Jobs That Are Ideal For Gamers
It’s pretty obvious that game tester and professional gamer are ideal jobs for players, but those spots are difficult to find and the competition is fierce. We don’t say you shouldn’t try to achieve them if that’s your dream, but gaming can also set you up well for many other careers.
Remote Operators
People who operate remote devices for a living, such as Unmanned Aerial Vehicles or drones, have to train on video games. Thus, the reverse is true as well — your video game skills can make this an ideal job for you. Many of these careers are in the military but other applications include agriculture and surveillance.
Look for programs in computer programming and cybersecurity to pursue this field.
Graphic Design or Animation
As gaming technology gets better, your immersion in a game can improve your visual skills and your appreciation of graphic development. That can translate to a career in graphic design especially if you have any fine art skills or are fluent in design software such as Photoshop.
You can study graphic design, animation, computer science, or game design to enter this field. If you are already skilled with a sketchpad, this may be an ideal job path for you.
Game Developers
If you’d like to design games but not graphics, game developer is a good position. Game developers work on the story behind the game, including planning the various challenges that players must overcome, creating characters, and world-building. They must be able to write and troubleshoot code and perform research.

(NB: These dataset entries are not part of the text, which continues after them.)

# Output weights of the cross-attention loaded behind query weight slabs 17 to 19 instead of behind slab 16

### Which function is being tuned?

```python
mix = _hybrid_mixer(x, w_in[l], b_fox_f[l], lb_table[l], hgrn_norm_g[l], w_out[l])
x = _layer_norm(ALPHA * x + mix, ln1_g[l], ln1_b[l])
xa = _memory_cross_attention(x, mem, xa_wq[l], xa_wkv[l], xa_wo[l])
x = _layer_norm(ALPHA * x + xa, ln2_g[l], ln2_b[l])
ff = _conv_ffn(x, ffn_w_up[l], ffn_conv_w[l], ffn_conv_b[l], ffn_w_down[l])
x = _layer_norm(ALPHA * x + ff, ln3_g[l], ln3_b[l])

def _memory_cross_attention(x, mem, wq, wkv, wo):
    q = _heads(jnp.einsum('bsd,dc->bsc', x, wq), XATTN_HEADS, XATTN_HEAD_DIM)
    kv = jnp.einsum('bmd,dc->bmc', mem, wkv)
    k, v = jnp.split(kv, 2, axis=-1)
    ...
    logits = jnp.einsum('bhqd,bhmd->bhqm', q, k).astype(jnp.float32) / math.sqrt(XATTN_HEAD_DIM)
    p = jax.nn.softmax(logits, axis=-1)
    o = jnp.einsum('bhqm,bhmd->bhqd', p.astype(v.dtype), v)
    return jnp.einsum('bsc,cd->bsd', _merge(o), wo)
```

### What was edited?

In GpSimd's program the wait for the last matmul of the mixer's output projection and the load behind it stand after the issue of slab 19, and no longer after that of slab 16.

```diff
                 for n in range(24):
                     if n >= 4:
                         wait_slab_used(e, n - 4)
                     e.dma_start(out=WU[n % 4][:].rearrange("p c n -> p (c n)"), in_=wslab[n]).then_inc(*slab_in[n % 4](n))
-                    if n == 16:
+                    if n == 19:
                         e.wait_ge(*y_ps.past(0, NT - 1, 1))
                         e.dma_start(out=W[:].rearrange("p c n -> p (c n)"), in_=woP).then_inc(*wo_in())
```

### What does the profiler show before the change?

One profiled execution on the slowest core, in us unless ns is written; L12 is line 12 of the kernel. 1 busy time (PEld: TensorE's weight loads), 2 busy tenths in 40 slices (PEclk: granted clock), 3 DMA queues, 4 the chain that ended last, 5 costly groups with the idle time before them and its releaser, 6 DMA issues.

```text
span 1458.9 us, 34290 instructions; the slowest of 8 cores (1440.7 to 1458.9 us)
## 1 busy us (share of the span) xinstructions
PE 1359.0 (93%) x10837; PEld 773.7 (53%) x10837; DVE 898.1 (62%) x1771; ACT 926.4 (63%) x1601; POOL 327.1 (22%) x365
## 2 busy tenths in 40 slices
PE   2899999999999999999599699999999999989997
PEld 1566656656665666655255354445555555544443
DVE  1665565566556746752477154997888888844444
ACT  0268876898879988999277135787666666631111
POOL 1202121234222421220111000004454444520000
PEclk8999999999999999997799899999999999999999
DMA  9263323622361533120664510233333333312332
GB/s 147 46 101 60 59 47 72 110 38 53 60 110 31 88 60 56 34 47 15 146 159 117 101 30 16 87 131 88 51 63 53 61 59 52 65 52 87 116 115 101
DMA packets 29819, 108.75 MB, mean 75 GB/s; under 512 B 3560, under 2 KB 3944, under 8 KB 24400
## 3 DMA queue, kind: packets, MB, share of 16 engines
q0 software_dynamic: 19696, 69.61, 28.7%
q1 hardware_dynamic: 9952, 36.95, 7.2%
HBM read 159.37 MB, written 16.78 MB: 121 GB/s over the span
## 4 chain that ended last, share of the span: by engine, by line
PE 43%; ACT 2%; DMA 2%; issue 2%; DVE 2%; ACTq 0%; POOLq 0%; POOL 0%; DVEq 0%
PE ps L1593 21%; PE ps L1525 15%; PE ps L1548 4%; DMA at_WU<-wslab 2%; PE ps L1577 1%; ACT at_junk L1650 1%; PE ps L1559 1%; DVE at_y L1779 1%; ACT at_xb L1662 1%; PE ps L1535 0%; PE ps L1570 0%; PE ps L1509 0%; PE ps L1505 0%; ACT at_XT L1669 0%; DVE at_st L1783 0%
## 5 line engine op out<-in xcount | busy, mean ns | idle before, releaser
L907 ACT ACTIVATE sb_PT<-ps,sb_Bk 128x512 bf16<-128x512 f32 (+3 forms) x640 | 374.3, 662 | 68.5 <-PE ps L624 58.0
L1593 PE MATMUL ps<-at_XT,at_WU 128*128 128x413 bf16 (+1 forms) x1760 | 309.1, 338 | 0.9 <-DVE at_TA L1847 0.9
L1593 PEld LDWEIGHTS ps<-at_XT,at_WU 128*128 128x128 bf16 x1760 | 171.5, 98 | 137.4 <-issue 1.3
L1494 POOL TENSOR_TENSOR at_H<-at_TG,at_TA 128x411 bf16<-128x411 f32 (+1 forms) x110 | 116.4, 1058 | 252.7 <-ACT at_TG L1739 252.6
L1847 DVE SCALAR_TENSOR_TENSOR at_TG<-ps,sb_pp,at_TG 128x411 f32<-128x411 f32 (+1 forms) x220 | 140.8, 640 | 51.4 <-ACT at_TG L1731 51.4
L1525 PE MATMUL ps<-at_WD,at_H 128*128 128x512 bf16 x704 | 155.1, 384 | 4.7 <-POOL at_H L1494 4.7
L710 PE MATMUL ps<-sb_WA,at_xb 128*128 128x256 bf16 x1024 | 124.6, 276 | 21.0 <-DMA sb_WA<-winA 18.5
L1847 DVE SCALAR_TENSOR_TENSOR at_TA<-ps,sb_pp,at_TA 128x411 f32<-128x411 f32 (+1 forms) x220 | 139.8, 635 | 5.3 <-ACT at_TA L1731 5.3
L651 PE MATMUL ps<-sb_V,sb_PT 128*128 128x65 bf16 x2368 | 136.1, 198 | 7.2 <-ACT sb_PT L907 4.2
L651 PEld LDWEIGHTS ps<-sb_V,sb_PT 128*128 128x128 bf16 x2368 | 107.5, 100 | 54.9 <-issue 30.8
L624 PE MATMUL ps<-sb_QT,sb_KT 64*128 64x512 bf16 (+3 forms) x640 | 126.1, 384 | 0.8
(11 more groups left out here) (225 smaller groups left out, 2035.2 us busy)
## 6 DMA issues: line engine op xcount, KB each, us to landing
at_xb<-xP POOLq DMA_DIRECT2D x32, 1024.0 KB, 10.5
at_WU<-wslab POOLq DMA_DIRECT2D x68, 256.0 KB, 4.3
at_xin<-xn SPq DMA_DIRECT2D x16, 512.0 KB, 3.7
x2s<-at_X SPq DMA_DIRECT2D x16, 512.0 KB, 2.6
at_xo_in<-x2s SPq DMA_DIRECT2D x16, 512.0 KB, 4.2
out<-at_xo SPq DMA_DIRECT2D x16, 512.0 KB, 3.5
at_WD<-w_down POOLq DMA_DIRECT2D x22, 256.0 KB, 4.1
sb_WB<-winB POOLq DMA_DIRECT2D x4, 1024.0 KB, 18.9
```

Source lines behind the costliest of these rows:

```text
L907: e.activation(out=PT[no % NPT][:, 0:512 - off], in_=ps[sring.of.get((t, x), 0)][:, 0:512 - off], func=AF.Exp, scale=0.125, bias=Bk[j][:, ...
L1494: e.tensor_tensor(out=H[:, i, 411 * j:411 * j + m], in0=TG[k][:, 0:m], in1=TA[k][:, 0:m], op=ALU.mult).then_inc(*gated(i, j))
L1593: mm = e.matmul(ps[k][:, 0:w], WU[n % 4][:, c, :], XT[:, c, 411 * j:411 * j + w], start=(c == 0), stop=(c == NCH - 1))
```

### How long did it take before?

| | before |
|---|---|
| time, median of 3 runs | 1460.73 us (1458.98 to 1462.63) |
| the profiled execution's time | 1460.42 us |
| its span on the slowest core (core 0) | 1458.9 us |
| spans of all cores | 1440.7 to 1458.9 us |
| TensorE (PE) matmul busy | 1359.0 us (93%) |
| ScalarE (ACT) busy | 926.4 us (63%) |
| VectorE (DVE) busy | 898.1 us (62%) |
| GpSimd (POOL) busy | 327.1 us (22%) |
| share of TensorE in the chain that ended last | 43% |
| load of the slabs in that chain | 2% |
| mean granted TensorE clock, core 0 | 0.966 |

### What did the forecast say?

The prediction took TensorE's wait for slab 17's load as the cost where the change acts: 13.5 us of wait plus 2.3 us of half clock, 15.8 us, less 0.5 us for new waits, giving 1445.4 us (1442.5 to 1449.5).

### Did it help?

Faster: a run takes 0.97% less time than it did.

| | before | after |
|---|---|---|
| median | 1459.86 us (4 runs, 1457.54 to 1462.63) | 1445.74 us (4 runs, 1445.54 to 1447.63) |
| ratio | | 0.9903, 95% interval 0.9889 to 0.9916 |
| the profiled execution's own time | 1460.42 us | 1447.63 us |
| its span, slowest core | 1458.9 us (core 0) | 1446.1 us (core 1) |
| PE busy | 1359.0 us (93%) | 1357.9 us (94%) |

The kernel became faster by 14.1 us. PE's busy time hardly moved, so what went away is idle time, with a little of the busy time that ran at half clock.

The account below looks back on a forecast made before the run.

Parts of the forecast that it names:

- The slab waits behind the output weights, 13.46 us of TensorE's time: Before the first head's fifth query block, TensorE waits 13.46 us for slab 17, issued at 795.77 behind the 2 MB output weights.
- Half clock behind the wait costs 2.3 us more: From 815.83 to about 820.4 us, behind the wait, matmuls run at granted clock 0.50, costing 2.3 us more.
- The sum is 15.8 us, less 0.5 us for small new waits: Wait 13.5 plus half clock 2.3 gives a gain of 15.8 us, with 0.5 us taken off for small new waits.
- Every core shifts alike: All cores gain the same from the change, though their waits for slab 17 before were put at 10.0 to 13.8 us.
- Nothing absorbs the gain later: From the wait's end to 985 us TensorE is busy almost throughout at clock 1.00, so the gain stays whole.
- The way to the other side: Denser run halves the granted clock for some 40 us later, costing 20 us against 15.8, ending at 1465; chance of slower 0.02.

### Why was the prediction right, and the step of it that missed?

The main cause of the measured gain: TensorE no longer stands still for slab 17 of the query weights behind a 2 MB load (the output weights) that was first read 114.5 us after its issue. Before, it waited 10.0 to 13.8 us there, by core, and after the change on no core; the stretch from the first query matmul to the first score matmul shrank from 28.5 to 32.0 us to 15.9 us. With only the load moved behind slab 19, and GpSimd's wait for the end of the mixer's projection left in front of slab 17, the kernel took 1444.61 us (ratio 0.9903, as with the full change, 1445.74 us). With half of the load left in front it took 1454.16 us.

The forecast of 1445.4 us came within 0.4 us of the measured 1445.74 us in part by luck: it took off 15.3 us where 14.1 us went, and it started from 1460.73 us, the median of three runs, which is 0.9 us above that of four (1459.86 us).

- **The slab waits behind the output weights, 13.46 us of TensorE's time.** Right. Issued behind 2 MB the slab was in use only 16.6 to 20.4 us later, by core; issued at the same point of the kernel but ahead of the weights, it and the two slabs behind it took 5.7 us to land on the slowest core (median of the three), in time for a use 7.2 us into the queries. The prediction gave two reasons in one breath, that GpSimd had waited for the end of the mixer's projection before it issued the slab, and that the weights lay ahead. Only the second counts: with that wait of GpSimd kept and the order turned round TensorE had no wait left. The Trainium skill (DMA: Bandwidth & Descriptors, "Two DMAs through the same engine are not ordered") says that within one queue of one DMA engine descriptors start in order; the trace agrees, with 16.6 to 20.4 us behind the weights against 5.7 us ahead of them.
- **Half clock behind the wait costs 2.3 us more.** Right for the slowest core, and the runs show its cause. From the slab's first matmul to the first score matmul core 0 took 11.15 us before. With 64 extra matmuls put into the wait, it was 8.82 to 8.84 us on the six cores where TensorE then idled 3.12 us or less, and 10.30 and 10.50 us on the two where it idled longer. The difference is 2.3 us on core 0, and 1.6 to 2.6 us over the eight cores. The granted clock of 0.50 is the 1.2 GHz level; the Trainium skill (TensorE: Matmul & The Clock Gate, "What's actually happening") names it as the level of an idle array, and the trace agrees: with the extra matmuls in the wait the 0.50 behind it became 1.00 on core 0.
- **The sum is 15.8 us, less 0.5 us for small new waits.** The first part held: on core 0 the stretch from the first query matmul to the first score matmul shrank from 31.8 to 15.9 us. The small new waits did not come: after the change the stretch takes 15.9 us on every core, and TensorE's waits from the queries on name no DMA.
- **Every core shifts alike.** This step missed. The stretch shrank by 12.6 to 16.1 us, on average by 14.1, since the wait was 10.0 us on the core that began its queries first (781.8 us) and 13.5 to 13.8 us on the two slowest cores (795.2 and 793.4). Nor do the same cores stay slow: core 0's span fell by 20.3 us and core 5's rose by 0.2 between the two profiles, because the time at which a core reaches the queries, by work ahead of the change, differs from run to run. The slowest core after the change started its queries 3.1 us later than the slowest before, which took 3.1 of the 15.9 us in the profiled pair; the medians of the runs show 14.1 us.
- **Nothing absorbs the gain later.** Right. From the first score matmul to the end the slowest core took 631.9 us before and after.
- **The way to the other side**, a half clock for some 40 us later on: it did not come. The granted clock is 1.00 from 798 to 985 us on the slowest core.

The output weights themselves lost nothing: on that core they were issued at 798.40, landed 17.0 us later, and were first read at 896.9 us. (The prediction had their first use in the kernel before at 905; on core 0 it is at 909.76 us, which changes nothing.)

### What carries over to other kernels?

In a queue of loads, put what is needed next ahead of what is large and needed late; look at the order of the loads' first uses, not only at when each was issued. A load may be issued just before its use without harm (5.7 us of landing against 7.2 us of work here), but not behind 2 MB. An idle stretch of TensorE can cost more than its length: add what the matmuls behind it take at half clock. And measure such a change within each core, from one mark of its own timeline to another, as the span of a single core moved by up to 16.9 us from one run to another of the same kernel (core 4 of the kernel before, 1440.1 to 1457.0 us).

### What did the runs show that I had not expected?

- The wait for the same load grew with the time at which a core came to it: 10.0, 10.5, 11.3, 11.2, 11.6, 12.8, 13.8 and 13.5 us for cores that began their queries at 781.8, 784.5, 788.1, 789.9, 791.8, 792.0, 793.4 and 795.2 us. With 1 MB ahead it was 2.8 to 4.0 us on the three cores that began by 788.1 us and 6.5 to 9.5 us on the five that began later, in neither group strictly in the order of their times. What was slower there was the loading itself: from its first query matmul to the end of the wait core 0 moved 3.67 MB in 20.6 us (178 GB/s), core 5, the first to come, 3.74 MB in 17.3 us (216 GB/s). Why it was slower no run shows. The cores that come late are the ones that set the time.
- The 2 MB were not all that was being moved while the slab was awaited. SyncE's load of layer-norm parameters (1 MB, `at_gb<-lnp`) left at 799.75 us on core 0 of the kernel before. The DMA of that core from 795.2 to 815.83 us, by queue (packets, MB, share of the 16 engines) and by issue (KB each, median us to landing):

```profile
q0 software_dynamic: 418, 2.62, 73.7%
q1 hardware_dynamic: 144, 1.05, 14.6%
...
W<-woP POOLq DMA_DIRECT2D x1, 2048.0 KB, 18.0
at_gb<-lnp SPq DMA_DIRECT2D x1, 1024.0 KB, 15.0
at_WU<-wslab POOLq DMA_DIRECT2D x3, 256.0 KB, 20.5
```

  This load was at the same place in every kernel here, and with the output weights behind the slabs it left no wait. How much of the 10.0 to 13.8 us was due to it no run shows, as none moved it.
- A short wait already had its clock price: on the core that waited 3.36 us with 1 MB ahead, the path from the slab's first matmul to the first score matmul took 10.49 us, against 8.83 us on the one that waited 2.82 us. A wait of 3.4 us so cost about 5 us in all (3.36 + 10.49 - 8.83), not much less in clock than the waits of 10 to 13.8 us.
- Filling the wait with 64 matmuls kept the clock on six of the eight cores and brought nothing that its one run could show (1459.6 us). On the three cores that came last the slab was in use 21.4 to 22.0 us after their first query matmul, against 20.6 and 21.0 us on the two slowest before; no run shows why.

You can see that organizational skills and problem solving are a good fit for this career. A college degree, master’s degree, or certificate in game development or computer programming is commonly required.
IT Careers
If you’re a serious gamer, you’ve likely poured time and money into upgrading your computer or gaming system, including popping open the back to get it to work better or faster on your budget. That makes you a perfect applicant for a career in IT. That’s good news because jobs in information technology abound and pay well, especially today.
It’s wise to pursue a degree in computer science focusing on hardware, software, or other concentrations. However, if you already have some hands-on IT skills, you might want to seek out an entry-level position helping small companies with their computer systems to build your resume right away.
Playing video games was once considered a harmful pastime. However, with technology being such a critical component of business and industry, your experience as a long-time gamer can provide you with attributes that help you land a job. Depending on the types of games you enjoy, your skills in communication, collaboration, and more along with sharper brain functioning can help you land a career and provide you a solid grounding for work in many fields.